Per Davide Piccardo, «il messaggio dell'Islam sull'omosessualità è chiaro ed è di condanna, ma non riguarda la censura della persona omosessuale in quanto tale, quanto la disapprovazione delle pratiche omosessuali. È ovvio che la visione del credente non possa coincidere con le leggi di uno stato laico, dove prevale il rispetto che è compito di una società plurale e multietnica come è l'Italia [...] Non si può negare che nell'Islam i rapporti tra persone dello stesso sesso, come in molte altre confessioni religiose, siano considerati un peccato abbastanza grave: chi è credente e ha questo orientamento si trova senza dubbio in conflitto. Credo sia nostra premura non criminalizzare nessuno, però è ovvio che non si può stravolgere il messaggio di una religione. D'altro canto rispettiamo le persone nella loro individualità, senza escluderle né allontanarle e senza criminalizzare i comportamenti diversi dai precetti dell'Islam come può essere la scelta omosessuale».
Parlando di temi di stretta attualità, Piccardo precisa: «L'Isis, quando colpisce le persone per il loro credo o per il loro orientamento sessuale diverso, si colloca al di fuori dell'Islam: quei fanatici non hanno nessun titolo per rappresentarlo tutto e neppure per applicare in questi modi barbari la legge islamica». In merito alle unioni civili conclude: «Io personalmente sono a favore delle unioni civili e la possibilità di garantire parità di condizioni a tutte le persone al di là del loro orientamento sessuale. È una lacuna che andrebbe colmata, ed è dovere di uno stato democratico farlo. Invece sono contrario alla possibilità di adottare da parte delle coppie omosessuali, ma lo sono anche riguardo all'adozione per i single».

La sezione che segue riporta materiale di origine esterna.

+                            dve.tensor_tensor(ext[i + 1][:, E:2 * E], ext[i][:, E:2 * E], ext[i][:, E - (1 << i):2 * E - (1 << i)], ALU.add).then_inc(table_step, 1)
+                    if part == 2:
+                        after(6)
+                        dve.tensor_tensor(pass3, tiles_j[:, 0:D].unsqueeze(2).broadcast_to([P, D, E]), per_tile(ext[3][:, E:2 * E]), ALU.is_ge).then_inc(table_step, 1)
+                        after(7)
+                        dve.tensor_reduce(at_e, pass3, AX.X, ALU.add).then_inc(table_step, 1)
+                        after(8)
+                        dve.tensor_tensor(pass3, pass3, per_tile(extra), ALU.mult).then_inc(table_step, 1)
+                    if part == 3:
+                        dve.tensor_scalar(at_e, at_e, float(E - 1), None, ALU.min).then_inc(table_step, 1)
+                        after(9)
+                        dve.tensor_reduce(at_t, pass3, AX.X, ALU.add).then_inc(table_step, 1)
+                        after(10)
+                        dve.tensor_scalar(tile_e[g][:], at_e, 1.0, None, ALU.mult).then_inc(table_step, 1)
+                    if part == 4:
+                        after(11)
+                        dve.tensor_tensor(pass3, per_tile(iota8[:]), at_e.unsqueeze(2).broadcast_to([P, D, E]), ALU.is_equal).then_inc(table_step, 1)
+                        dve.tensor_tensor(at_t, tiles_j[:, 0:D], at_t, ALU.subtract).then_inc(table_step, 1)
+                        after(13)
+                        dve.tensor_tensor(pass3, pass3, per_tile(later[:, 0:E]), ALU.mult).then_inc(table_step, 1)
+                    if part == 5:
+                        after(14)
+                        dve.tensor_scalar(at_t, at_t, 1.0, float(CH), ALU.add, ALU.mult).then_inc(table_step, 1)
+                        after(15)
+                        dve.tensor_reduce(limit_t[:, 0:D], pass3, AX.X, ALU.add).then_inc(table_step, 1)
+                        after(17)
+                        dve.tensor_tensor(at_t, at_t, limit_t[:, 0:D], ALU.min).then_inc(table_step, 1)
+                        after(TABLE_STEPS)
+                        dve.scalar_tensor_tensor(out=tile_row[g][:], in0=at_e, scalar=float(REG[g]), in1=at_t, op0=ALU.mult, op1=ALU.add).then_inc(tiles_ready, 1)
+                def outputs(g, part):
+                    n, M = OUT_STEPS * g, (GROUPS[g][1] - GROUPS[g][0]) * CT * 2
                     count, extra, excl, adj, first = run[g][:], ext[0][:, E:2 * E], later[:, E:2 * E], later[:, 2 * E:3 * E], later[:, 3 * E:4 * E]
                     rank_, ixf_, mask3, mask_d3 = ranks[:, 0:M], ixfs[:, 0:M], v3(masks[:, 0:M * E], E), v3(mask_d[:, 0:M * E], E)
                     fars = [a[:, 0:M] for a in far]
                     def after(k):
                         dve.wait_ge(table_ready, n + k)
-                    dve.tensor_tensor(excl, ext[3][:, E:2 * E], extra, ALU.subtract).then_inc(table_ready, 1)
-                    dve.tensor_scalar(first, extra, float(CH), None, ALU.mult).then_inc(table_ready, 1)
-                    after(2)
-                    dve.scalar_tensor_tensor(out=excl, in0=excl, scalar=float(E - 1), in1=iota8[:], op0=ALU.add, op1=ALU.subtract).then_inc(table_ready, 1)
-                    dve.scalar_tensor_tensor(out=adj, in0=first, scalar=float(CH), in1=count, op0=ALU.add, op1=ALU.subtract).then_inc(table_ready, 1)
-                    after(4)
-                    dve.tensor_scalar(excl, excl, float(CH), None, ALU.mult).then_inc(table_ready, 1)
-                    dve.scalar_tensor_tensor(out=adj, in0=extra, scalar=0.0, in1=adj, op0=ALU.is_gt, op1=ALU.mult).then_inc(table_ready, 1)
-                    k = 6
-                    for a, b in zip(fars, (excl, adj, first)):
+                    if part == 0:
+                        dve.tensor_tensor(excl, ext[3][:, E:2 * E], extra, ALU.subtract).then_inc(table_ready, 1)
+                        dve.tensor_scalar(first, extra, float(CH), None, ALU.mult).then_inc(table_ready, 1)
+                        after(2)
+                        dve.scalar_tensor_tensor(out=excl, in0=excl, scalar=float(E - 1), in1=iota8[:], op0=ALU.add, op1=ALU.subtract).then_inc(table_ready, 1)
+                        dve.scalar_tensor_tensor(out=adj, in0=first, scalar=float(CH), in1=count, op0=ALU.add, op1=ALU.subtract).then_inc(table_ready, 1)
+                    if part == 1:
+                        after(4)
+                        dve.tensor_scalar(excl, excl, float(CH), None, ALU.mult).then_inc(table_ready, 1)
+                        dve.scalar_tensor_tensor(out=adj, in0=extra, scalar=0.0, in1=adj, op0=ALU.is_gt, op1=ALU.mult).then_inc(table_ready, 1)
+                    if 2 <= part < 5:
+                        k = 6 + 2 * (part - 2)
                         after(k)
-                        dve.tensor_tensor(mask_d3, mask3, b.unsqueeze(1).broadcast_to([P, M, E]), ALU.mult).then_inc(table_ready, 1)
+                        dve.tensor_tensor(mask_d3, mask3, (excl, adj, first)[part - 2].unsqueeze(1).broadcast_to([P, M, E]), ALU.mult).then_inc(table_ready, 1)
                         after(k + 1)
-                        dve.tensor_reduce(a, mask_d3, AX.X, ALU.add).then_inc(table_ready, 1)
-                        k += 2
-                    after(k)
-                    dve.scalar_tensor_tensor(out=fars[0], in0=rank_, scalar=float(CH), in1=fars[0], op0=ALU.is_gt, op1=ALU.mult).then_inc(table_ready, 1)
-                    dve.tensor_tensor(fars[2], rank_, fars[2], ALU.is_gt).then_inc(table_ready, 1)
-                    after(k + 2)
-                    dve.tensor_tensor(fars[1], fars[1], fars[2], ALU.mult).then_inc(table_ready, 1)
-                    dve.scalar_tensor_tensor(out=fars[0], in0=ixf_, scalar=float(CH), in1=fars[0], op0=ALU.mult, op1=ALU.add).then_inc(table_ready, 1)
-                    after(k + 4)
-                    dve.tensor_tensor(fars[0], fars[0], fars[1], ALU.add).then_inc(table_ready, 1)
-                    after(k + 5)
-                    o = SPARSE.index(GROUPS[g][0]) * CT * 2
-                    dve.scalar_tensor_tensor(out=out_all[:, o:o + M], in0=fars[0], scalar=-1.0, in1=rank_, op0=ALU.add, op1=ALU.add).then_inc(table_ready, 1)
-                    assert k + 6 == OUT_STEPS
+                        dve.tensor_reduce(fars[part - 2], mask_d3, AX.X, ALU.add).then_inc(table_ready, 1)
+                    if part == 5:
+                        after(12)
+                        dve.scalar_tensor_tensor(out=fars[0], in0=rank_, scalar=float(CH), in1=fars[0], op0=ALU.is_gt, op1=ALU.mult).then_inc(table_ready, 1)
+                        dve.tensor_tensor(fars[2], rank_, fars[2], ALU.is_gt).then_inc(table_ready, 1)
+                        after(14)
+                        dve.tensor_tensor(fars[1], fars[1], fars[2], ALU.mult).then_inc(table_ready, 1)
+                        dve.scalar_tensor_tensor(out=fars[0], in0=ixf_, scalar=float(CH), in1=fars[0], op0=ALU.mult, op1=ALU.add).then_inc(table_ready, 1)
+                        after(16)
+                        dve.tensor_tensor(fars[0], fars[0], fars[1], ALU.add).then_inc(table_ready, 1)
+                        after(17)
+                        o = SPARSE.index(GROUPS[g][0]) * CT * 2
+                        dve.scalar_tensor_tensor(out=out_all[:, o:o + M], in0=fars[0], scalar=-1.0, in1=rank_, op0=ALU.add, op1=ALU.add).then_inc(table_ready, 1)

Per Stefano Bolognini, direttore di Pride, «quello pubblicato è un primissimo, se non il primo in assoluto, confronto che apre uno spiraglio sui sentimenti sull'omosessualità diffusi tra i mussulmani italiani. Da una parte c'è un richiamo al rispetto, che considero il minimo sindacale, dall'altra c’è però, e netta, una condanna all'omosessualità come peccato, con argomenti sovrapponibili sostanzialmente a quelli della Chiesa cattolica, che genera inutili sofferenze agli omosessuali islamici e rinforza il pregiudizio. Su questo le associazioni dovrebbero aprire un dibattito serrato, soprattutto quelle che hanno deciso di non parlare confrontarsi con un media gay come Pride. Non spetta alla religione, ma allo Stato fare le leggi, ma il benessere dei credenti e la lotta al pregiudizio passa anche da un atteggiamento più aperto e tollerante. Ci auguriamo che continui il confronto con le associazioni islamiche italiane, che si vedono limitare la possibilità di culto per una legge incostituzionale in Lombardia e che vivono sulla loro pelle il significato di discriminazione».